For most of history, human labor has been performed with human muscle. We cut, hauled, sewed, dug, chopped, threshed, pushed, and pulled. For the simplest things we could use animals, but for any physical work that required higher intelligence, the human body was a necessity. Labor, while intrinsically physical, therefore did require intellect, and often quite a bit of cognitive skill. But outside the clergy, ‘knowledge work’ would have been an anachronistic concept.
Around the 17th century, beginning in England, that started to change. Mankind was awakening to a new kind of science that emphasized mechanistic inquiry into the workings of all things. People, particularly elites among the burgeoning capitalist and mercantile classes of Europe, began to see the world through the abstractions of Newton, Bacon, and Descartes. Matter—whether it be the heavenly bodies or leaves detaching from trees—was undergirded by forces that pushed and pulled. They quickly began to use this fundamental insight about nature to re-imagine their own activities of commerce and industry, building machines to push and pull, to take advantage of force, inertia, acceleration, and mass.
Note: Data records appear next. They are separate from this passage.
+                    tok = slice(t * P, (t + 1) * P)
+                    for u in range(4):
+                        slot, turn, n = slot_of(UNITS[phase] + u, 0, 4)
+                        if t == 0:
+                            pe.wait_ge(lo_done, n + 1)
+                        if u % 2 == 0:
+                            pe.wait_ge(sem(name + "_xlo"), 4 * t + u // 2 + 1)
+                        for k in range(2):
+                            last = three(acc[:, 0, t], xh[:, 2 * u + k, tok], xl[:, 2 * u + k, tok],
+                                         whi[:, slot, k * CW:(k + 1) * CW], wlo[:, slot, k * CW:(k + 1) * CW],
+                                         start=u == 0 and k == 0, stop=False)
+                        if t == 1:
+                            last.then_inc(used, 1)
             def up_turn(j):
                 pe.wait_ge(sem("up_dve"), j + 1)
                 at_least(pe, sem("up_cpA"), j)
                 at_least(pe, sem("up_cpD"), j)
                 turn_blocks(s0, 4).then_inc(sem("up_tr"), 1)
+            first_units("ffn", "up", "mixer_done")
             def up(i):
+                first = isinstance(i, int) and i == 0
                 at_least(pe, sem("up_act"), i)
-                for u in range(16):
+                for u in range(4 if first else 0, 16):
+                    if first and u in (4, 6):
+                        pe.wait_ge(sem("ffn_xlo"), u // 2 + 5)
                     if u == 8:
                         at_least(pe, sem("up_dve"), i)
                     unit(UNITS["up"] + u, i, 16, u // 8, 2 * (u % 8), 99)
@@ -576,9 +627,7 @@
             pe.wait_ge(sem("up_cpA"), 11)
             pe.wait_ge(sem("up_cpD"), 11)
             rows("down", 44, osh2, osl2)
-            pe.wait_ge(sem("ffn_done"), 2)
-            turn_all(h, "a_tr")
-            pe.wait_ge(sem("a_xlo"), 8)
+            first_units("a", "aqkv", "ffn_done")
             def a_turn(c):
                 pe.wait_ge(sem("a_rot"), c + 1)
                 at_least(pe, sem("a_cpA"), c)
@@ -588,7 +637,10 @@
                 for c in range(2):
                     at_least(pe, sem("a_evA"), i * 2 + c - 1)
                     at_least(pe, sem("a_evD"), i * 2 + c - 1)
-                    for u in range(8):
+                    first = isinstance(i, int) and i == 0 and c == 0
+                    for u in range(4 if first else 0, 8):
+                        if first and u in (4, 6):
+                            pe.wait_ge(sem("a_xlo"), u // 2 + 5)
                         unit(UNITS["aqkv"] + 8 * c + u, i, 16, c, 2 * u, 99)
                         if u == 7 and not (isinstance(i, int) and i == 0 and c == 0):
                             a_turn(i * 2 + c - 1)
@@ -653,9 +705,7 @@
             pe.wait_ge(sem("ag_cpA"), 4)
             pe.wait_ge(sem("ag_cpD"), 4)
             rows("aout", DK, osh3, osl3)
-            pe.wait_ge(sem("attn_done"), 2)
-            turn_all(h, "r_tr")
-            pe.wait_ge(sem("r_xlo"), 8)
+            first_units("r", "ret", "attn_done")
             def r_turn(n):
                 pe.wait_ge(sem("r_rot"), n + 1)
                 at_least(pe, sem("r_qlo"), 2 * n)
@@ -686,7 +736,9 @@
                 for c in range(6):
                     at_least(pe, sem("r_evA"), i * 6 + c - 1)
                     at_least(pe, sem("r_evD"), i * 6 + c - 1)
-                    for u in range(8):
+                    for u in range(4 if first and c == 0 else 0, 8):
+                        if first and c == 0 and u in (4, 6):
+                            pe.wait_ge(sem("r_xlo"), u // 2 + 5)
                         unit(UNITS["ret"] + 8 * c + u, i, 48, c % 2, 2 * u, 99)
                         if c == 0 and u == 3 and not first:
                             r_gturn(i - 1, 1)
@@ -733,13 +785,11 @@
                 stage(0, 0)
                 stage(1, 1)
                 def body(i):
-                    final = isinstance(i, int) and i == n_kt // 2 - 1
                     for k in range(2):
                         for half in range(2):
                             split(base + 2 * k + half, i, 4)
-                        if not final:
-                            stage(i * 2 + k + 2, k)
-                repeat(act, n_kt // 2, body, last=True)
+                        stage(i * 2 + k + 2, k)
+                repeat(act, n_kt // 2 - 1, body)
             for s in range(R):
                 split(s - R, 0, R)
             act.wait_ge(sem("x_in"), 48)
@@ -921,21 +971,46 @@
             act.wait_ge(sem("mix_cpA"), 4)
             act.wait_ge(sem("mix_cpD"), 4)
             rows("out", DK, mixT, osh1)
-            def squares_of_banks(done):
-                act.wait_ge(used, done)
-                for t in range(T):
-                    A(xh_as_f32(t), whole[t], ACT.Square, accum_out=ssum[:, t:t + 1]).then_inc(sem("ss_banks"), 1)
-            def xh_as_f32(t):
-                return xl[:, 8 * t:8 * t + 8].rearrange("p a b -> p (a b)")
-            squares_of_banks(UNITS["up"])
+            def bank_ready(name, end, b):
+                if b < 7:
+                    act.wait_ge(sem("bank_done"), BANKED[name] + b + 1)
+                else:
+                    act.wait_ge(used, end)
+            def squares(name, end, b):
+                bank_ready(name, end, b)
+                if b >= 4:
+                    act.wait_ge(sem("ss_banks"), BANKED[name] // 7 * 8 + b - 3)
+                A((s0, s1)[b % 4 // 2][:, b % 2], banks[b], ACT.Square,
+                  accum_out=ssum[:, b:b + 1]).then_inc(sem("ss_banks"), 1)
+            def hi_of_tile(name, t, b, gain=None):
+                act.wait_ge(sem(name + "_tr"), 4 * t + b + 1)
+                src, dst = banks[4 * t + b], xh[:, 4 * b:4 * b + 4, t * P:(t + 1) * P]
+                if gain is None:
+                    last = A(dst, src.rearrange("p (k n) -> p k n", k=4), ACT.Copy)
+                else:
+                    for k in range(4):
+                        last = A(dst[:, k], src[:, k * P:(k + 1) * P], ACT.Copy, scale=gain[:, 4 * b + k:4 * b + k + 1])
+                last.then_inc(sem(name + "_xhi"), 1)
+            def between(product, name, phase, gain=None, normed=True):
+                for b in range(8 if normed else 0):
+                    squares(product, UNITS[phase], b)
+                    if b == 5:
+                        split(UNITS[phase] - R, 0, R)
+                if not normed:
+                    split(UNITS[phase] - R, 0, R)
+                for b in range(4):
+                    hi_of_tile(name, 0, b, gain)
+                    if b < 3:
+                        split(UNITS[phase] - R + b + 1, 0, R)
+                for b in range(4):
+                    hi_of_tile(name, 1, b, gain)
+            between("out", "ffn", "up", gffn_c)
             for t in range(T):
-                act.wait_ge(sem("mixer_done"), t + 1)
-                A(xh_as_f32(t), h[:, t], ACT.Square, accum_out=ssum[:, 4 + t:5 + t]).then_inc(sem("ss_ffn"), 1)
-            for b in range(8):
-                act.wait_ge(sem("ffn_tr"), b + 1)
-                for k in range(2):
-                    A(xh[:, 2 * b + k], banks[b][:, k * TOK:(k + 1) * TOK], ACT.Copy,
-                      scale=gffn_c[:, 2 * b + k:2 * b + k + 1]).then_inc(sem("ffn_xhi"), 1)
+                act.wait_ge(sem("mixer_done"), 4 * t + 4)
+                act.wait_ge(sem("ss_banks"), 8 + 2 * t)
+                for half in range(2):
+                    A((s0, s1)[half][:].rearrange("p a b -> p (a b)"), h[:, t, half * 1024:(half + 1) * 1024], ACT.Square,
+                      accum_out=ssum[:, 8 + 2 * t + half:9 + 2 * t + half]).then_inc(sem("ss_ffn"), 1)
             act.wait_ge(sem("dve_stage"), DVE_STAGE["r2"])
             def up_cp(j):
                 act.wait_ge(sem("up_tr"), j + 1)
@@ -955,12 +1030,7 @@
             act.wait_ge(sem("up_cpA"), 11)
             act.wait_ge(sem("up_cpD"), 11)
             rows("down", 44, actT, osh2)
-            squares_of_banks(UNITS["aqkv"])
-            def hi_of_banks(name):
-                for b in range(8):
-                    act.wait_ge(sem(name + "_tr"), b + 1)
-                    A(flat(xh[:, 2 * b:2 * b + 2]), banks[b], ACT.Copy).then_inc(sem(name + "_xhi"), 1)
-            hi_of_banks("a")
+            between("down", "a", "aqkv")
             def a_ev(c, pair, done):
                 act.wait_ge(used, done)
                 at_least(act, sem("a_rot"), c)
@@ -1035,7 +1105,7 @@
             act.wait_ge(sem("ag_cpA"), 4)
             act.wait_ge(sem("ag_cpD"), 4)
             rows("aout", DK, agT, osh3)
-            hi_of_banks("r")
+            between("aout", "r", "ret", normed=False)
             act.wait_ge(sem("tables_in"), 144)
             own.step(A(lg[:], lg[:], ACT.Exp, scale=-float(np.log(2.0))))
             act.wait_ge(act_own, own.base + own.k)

These machines came to predominate in industry with time, and multiplied tremendously in variety. Humans who had done things the manual way found themselves losing ground to the humans who learned to collaborate with machines. For the inventors, tinkerers, and conductors of the early Industrial Revolution, this period must have felt wildly dynamic and pregnant with opportunity. For the laborers who had to learn to accommodate the machines, these early decades of economic transformation were often unpleasant: wages remained stagnant, working conditions worsened, and hours labored increased.